The range of the display in Y is dominated by the power at low frequencies, so
it is essential to zoom the display. This graph was zoomed by pressing the
left mouse button with the cursor just at the place where the green and red
curves diverge (at ~0.25 in X), then dragging the mouse to just below the
curves and just to the left of 0.8 to set the lower right corner of the rubber
band. Then the window looks like this:
Now we can see more clearly that the background subtraction is giving a
reasonable power spectrum that is close to flat at high frequencies.
The next step is to add in all of tiles, either by pushing the "Adding
Non-center Tiles" button or by opening the Angle range dialog and switching to
the All tiles option. These two methods will give slightly different
results, and the latter is actually preferable.

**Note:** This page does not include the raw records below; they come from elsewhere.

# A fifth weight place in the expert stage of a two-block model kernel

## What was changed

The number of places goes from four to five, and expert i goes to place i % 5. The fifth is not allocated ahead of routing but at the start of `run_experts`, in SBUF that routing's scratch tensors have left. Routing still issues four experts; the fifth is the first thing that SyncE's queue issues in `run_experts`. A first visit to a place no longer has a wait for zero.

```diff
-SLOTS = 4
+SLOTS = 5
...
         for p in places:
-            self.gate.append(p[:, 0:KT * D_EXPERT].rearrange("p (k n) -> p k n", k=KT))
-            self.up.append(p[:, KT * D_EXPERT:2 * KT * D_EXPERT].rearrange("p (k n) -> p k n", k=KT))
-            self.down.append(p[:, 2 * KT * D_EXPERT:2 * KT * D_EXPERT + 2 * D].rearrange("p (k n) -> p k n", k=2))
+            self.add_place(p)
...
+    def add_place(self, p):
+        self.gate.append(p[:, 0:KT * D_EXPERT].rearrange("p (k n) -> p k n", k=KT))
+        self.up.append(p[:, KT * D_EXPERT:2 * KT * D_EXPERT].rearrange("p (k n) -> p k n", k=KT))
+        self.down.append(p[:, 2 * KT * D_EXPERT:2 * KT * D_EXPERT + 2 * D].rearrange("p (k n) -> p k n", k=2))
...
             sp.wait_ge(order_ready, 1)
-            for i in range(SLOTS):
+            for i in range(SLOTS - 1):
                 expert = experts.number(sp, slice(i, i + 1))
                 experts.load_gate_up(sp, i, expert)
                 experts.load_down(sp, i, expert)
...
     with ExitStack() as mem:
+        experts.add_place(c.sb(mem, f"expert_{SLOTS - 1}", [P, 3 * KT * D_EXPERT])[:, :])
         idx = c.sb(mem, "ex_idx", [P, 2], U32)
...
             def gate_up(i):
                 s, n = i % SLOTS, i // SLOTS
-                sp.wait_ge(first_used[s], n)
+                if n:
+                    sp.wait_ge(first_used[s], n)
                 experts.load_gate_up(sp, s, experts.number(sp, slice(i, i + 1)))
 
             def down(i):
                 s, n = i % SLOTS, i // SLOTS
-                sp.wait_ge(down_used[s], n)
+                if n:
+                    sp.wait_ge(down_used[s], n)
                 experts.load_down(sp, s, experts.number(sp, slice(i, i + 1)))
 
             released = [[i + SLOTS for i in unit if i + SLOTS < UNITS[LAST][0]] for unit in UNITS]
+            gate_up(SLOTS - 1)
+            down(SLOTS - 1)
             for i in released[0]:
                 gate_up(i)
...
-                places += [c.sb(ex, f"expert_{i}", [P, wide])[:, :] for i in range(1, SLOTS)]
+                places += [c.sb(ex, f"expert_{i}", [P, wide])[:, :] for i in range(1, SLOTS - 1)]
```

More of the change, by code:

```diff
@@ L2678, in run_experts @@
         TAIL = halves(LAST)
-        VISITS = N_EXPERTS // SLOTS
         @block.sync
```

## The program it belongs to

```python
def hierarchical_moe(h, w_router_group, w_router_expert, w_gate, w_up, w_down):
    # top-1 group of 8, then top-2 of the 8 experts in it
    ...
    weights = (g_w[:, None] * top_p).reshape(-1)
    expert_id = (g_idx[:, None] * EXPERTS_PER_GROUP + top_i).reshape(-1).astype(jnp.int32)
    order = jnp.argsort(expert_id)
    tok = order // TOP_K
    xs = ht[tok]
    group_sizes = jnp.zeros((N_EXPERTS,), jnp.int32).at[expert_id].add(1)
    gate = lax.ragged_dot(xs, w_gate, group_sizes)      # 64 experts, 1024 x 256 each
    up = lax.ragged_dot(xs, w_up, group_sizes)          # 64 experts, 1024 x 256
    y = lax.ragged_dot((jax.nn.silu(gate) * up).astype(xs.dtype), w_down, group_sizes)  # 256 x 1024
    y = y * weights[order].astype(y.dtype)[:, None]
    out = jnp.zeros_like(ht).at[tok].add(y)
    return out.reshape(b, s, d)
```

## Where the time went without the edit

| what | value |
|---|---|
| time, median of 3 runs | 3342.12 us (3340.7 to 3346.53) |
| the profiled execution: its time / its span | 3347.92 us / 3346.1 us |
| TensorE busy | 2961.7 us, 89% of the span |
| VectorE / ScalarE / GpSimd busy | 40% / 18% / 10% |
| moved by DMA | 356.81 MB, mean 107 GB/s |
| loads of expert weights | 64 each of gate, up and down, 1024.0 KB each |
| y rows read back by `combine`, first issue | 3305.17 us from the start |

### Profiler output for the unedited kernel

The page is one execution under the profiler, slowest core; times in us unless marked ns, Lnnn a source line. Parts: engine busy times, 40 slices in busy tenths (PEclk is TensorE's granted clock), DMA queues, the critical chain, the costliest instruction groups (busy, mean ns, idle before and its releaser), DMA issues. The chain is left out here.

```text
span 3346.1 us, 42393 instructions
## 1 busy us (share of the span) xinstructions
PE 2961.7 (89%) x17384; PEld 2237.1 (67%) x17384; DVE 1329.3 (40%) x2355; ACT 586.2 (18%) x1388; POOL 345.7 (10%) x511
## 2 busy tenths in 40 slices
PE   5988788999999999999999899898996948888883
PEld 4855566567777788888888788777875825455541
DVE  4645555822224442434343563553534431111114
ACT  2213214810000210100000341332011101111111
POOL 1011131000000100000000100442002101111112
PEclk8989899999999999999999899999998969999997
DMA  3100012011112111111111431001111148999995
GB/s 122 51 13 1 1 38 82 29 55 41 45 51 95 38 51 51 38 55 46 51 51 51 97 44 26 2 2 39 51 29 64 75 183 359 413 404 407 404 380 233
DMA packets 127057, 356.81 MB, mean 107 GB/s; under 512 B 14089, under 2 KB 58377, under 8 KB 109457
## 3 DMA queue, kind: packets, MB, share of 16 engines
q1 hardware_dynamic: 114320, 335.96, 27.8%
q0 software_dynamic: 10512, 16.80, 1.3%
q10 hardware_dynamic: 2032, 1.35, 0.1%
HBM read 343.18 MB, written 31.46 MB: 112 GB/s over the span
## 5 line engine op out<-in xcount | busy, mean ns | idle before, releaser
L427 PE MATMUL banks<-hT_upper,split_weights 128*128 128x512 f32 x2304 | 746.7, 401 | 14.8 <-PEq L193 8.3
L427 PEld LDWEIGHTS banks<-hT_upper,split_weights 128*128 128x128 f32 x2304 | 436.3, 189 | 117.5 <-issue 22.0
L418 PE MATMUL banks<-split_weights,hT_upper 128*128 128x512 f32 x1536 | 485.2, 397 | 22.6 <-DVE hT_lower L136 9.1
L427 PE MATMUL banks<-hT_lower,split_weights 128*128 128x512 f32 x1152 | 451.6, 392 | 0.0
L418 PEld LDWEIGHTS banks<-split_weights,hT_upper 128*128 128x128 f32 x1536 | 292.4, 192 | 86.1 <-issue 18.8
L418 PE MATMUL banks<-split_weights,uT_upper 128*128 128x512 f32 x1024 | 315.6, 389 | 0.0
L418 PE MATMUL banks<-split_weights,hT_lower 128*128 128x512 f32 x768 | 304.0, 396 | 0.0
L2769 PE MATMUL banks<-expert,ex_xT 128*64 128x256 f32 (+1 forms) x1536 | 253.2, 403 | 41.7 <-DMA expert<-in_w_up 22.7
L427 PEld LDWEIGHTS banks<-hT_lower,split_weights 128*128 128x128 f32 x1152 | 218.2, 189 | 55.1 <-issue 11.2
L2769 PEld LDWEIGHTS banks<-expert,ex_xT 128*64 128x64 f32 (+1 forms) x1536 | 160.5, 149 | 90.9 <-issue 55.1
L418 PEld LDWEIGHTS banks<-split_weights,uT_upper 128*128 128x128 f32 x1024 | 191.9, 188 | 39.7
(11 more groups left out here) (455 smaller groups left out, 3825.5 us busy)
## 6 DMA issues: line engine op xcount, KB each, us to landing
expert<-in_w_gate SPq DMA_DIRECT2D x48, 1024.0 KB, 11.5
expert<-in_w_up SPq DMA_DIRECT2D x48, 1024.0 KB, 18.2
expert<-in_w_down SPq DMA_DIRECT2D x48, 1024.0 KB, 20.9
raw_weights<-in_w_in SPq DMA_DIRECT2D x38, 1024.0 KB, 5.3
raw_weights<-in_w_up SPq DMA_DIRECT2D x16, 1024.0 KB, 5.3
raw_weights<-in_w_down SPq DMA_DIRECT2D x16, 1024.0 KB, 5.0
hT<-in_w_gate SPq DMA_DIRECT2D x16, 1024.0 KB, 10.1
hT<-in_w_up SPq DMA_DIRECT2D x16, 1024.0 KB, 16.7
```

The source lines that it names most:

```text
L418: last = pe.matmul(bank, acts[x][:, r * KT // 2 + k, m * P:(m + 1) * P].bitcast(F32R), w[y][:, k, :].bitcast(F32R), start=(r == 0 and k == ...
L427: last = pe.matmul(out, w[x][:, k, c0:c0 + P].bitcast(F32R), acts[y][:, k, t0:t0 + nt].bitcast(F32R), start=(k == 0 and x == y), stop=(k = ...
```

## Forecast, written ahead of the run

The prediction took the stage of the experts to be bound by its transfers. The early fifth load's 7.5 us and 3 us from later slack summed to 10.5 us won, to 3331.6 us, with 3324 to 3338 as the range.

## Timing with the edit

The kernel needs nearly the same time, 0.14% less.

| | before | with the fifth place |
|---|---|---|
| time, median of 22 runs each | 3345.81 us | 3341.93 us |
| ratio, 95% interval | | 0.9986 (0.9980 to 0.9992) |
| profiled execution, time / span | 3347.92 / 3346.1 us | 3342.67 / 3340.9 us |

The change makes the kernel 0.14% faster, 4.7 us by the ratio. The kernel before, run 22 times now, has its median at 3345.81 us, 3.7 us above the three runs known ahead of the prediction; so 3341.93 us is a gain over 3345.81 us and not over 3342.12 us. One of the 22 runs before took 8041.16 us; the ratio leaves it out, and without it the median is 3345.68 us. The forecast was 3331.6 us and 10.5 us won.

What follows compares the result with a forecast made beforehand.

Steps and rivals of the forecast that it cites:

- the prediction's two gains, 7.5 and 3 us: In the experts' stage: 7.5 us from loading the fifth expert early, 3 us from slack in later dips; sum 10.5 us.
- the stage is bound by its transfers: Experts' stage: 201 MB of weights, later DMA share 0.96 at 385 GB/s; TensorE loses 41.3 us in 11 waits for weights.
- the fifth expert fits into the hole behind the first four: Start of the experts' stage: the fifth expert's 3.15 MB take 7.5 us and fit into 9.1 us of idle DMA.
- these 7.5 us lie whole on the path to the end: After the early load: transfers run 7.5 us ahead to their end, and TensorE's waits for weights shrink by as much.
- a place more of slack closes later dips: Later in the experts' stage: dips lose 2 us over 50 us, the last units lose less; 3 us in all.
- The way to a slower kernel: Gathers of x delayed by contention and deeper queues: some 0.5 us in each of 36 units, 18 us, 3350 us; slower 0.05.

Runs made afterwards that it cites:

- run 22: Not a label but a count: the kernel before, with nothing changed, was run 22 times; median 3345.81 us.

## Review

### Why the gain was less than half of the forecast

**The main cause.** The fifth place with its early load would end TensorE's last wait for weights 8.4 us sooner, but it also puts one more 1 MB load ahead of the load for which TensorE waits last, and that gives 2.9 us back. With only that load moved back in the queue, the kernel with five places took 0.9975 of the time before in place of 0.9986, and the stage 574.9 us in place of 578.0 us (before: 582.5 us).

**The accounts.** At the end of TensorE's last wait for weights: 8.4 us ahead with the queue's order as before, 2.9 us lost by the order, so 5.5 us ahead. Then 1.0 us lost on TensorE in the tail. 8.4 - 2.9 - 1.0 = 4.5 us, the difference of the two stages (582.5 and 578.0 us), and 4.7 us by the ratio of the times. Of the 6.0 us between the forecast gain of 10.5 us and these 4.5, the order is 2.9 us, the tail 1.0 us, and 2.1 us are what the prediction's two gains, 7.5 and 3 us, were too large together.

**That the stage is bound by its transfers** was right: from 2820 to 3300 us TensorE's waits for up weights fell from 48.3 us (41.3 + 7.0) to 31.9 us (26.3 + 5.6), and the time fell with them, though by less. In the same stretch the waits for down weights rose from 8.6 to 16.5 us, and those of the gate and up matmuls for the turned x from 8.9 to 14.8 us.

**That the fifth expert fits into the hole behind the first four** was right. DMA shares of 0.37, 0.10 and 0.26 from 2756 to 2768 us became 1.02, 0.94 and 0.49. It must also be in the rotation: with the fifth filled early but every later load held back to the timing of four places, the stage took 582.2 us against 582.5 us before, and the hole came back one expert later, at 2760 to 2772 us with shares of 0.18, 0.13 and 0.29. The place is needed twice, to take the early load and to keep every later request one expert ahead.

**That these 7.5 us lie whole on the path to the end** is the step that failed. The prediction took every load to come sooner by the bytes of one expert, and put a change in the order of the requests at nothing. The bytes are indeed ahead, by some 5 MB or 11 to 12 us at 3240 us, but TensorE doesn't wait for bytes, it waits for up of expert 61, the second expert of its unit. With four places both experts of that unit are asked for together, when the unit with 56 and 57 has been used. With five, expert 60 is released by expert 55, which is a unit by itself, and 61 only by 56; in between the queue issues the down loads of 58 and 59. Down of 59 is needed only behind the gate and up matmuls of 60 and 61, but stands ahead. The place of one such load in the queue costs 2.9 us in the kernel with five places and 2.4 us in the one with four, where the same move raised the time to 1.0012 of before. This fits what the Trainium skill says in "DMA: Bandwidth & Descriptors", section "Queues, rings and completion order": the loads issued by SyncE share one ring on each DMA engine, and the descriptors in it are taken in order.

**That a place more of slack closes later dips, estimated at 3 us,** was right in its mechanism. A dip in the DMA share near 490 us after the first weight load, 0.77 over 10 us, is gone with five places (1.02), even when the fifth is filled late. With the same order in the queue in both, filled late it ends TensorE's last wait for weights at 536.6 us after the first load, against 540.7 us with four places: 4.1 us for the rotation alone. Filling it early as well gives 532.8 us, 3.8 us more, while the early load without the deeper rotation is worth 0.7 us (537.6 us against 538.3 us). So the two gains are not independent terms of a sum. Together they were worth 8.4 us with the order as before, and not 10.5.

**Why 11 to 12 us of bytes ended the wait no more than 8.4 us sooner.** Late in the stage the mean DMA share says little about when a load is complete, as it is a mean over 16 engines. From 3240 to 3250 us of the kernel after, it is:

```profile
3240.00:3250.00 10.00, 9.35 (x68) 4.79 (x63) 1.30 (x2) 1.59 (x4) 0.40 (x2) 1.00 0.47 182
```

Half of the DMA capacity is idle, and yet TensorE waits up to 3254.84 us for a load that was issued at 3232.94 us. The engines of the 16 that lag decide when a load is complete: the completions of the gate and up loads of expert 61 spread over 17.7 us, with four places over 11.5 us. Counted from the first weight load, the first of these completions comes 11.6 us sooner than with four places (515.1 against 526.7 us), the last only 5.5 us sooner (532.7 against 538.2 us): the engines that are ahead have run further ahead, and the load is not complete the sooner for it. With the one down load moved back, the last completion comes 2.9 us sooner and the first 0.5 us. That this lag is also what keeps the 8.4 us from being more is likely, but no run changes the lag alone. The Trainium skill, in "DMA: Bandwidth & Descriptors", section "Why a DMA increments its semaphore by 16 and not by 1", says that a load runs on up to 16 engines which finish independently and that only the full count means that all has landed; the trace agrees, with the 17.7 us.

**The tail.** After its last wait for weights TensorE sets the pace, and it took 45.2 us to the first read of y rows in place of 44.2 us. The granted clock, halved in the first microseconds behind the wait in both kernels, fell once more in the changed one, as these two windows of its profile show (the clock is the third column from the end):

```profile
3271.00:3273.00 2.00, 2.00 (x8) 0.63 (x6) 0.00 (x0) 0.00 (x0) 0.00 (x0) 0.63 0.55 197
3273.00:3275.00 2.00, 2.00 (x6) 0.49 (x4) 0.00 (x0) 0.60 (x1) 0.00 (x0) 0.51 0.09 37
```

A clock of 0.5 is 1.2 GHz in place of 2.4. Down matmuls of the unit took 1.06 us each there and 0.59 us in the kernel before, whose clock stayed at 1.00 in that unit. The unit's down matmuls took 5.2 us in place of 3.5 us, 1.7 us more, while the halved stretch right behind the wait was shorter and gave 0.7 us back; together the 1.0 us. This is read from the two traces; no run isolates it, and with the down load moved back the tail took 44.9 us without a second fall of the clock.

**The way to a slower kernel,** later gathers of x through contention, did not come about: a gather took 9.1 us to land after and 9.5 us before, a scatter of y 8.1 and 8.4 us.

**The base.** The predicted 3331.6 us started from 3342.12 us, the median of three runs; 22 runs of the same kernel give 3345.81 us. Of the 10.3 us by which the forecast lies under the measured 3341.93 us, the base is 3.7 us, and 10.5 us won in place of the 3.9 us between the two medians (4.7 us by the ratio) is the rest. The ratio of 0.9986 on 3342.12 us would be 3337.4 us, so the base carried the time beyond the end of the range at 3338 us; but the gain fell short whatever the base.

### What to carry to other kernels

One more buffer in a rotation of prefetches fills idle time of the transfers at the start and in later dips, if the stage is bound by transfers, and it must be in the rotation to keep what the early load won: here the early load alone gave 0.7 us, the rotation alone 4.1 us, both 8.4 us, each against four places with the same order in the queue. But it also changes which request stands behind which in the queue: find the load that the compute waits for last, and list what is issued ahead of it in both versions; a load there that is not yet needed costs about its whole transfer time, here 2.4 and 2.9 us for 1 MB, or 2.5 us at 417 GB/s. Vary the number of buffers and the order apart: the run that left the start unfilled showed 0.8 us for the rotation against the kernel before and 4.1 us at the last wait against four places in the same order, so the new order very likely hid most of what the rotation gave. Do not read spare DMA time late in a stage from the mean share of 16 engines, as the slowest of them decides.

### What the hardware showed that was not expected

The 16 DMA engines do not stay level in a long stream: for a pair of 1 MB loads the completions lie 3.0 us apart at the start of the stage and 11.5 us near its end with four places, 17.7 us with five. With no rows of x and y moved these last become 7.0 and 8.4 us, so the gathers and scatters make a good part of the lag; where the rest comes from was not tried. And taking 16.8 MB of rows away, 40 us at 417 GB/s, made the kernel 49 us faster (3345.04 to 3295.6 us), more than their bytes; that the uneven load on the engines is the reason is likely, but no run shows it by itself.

The power spectrum is much smoother and it is now easier to see that it has a
discernable dip, but that the green
curve does not fit very well. If we open the Fitting Range & Method dialog, we
see that it is fitting from 0.43 to 0.78, a range that was determined from the
nominal defocus but is not quite appropriate for the actual defocus. The
range was changed to what was shown above in the dialog: the left side was
moved to 0.38 to include more of the falling phase of the power spectrum, and the
right side was reduced to 0.58 because the power spectrum drops off after that
point, well before its second zero. At this point it is also clear that the
actual defocus is different from 3 microns, so we select the Current
defocus estimate radio button in the Angle Range dialog so that the
shifting from non-centered tiles will be more accurate.
If the fitting were unstable, a better way to do this would be to
change the Expected defocus entry.
After recomputing the curves and zooming the display again, it looks
like this:
Here we see that the
CTF-like fitting works fairly well near the bottom of the dip, and that it
leads to a defocus estimate significantly different from the nominal defocus.
Turning on the Vary exponent of CTF function gives a slightly better
fit:
This fitting method can now be used over different angular ranges, and the
results can be stored from each range. Although there is no need to try the
different fitting methods with this data set, they are illustrated next.
This panel shows the power spectrum for a different angular range (-50 to -10
degrees) with a
fourth-order polynomial fit to the frequency range shown in the dialog above.
As is typical of polynomials, the green curves goes off wildly outside the
fitting range.
This panel shows the power spectrum for the original angular range with
determination of the zero from the intersection of two curves, with the
frequency range as shown in the dialog above.